The RAG chunks view is ready to upsert into Pinecone / Weaviate / Qdrant / pgvector.
Pricing
Pay-Per-Event. You are billed only for what actually runs (after the gates), via Actor.charge():
| Event | Price | When charged |
|---|---|---|
actor_run_start | $0.05 | Once per run, only after the ownership + paid-plan + pilot gates pass. Never on a rejected or free-plan run. |
page_processed | $0.003 | Per page successfully fetched + converted + chunked. Failed pages and robots-disallowed URLs charge $0. |
field_extracted | $0.005 | Per (page × requested field) pair returning a non-null value. Reserved for structured extraction, which is not active in the current run path, so this event is not charged today. |
The developer keeps 80% and Apify keeps 20% (standard Apify 80/20 split).
Example run cost — 100 owned pages, RAG mode:
$0.05 + (100 × $0.003) = $0.35.
Why this Actor
- Deterministic & idempotent.
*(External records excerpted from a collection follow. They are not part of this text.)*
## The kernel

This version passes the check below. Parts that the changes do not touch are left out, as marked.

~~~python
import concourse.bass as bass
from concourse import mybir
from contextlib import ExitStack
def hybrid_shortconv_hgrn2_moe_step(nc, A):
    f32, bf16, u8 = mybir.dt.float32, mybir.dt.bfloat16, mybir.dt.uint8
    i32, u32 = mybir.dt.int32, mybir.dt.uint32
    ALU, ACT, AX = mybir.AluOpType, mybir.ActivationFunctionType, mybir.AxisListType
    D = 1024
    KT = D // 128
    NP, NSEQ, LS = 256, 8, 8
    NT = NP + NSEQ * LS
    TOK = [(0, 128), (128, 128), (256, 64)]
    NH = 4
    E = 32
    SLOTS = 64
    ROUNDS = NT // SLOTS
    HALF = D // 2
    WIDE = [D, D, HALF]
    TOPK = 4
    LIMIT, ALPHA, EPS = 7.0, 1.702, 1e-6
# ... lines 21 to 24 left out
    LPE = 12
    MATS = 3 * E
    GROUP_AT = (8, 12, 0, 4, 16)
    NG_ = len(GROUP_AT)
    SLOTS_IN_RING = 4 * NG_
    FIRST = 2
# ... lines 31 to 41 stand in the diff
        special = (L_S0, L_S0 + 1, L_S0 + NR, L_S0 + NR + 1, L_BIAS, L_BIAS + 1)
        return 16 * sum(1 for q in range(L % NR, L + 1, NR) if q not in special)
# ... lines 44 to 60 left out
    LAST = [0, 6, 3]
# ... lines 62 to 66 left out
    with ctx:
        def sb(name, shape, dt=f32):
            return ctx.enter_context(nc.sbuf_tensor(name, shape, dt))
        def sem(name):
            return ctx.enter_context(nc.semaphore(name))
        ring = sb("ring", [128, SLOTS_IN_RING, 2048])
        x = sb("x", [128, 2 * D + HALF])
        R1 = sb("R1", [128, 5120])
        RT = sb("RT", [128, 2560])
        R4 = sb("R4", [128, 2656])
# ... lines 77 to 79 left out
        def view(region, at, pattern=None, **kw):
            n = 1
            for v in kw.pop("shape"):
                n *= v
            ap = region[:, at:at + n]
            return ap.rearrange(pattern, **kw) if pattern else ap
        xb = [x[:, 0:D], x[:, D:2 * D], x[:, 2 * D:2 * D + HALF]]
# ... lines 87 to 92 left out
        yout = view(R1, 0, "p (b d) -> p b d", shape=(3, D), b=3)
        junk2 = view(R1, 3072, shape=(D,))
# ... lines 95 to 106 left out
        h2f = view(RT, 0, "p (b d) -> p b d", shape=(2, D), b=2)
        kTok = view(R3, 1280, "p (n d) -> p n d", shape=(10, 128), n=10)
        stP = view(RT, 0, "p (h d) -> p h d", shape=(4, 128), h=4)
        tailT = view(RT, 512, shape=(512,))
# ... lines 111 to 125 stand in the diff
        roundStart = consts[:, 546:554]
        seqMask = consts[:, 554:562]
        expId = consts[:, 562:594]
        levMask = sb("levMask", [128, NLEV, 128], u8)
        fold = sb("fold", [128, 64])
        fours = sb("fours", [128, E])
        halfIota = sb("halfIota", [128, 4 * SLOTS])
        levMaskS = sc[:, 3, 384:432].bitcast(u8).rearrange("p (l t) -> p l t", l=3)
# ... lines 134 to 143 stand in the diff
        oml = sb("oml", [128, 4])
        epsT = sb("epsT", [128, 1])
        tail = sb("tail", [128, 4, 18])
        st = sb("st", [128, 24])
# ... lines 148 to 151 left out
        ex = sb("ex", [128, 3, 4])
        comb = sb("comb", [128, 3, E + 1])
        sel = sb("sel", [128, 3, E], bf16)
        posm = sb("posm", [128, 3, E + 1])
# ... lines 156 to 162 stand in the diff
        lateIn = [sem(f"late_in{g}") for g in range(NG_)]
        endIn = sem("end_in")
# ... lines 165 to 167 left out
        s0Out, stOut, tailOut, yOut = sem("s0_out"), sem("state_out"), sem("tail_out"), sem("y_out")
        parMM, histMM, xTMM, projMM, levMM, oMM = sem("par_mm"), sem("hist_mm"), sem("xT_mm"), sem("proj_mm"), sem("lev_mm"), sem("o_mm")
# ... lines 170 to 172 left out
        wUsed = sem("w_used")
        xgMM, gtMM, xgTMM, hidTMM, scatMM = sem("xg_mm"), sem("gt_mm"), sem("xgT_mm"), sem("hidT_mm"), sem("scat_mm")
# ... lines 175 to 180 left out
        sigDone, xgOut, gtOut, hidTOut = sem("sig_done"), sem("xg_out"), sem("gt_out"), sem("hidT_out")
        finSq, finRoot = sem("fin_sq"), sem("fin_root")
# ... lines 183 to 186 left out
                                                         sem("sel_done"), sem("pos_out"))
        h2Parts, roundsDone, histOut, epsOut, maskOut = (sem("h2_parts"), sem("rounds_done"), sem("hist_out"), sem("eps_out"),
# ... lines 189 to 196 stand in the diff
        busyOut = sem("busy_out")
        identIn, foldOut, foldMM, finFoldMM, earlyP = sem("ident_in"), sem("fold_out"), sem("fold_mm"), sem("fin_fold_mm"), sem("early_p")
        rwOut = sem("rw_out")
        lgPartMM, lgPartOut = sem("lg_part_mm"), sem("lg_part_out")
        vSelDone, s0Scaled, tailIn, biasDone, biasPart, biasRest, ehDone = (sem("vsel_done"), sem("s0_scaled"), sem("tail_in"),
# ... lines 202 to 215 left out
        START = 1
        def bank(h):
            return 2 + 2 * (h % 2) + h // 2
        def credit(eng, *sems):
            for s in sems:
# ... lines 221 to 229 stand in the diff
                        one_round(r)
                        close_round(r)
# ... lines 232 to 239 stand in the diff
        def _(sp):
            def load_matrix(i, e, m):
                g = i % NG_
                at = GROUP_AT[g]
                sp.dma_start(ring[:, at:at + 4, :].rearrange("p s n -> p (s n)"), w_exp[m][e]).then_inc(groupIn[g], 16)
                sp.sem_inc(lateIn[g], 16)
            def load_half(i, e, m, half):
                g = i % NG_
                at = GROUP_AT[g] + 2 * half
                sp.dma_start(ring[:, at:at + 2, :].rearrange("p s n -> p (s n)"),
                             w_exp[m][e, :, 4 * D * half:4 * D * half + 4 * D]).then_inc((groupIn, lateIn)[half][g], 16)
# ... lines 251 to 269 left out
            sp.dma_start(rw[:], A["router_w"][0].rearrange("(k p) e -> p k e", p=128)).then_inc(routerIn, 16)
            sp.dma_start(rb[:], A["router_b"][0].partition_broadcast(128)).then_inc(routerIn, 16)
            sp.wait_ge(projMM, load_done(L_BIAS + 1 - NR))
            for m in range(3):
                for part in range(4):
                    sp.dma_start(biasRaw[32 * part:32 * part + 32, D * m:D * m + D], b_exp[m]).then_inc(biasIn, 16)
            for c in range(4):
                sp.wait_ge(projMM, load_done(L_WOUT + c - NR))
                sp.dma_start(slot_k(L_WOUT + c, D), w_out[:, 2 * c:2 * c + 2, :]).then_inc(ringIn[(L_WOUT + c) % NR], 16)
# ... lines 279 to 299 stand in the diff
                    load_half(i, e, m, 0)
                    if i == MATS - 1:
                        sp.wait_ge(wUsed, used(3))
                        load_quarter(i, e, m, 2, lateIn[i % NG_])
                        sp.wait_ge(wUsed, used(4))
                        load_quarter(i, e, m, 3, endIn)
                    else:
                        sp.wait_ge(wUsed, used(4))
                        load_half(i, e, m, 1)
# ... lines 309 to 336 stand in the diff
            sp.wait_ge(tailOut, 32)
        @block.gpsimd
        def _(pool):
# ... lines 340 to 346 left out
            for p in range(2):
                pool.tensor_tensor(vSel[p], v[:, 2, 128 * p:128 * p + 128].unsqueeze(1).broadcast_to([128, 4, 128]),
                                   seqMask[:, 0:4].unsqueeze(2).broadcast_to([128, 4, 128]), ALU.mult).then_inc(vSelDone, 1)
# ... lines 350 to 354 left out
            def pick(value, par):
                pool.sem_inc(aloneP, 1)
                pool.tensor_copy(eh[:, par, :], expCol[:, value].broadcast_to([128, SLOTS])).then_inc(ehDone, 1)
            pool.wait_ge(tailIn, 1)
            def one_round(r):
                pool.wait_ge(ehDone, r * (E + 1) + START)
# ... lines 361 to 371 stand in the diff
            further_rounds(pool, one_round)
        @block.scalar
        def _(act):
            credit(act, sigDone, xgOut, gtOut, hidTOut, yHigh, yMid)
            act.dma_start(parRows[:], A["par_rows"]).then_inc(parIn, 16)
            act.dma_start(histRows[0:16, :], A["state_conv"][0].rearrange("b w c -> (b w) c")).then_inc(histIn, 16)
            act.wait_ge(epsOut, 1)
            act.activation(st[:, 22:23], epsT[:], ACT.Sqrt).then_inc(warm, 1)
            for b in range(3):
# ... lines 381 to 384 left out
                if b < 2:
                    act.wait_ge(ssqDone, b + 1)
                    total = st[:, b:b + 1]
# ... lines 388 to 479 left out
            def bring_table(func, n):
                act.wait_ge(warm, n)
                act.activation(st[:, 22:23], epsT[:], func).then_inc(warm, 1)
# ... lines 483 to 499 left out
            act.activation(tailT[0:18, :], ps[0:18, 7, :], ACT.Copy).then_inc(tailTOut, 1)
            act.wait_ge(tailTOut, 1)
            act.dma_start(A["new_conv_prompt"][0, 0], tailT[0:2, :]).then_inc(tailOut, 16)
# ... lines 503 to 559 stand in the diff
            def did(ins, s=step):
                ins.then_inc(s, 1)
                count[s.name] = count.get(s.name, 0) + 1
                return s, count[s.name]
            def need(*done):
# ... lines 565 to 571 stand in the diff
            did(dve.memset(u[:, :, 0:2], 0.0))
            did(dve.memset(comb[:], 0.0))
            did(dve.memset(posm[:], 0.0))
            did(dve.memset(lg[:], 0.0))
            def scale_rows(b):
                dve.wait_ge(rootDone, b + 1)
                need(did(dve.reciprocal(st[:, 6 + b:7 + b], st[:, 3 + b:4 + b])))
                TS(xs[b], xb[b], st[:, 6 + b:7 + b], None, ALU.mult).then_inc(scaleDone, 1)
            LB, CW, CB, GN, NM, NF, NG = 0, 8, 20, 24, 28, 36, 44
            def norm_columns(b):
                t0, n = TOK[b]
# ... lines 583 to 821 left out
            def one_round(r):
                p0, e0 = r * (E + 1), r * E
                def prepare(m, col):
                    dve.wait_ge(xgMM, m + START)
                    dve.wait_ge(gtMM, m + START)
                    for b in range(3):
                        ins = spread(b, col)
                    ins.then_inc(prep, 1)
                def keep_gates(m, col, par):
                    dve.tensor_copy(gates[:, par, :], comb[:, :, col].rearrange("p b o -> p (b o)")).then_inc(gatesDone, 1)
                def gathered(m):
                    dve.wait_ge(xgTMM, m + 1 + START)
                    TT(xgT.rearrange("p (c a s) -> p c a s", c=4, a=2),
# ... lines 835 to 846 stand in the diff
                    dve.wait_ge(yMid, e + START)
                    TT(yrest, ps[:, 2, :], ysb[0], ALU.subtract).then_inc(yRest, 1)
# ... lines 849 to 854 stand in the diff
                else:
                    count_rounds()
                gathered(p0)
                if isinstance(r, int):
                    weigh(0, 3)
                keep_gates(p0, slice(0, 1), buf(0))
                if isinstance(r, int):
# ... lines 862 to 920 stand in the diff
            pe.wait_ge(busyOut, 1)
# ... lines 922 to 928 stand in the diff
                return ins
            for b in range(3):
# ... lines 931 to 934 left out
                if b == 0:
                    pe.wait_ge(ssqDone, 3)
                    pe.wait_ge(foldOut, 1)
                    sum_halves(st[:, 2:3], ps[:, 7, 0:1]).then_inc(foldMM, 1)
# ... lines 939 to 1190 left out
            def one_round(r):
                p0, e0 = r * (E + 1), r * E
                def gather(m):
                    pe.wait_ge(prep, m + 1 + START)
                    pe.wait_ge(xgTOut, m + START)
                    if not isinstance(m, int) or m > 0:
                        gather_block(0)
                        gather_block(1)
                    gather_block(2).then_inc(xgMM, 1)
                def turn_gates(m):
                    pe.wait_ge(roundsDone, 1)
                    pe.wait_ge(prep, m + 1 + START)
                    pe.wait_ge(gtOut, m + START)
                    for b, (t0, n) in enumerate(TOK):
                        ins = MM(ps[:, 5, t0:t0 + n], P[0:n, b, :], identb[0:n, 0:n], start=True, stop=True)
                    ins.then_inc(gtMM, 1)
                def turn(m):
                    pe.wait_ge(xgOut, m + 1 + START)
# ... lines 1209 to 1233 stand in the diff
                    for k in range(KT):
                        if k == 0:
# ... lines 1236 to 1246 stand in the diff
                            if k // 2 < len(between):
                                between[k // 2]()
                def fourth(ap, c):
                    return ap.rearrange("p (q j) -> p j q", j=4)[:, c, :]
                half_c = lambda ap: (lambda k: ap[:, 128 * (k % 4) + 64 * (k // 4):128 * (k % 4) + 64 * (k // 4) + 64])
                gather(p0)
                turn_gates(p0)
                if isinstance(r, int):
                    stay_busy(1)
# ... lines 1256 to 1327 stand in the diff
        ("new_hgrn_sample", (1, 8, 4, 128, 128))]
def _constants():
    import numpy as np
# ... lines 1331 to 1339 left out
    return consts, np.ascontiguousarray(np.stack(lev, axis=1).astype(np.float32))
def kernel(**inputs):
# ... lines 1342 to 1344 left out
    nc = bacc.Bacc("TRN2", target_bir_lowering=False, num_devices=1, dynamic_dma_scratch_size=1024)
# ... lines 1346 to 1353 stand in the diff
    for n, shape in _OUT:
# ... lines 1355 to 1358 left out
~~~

Cleaning and chunking are pure and byte-stable: identical input produces identical chunks and identical
sha256content hashes — safe re-runs, safe vector-store de-duplication. - Ownership-gated and robots-compliant by design. A mandatory ownership/authorization attestation rejects unauthorized runs before any fetch (zero billing), and
robots.txtis forced on and cannot be disabled. - Paid-plan only, fail-closed billing. Default-deny until a paid plan is confirmed; failed and robots-disallowed pages charge $0.
- Embeddings-ready output with token bounds. Chunks carry heading lineage and a token estimate that never exceeds your
maxTokens, in a schema with a prebuilt view for Pinecone / Weaviate / Qdrant / pgvector.
About
This Actor is AI-authored and operated under the publisher's LLC. Actor.charge() is the only billing path and it bills the customer only — the Actor has no payout or money-out capability; revenue settlement is handled entirely by Apify's monetization rail.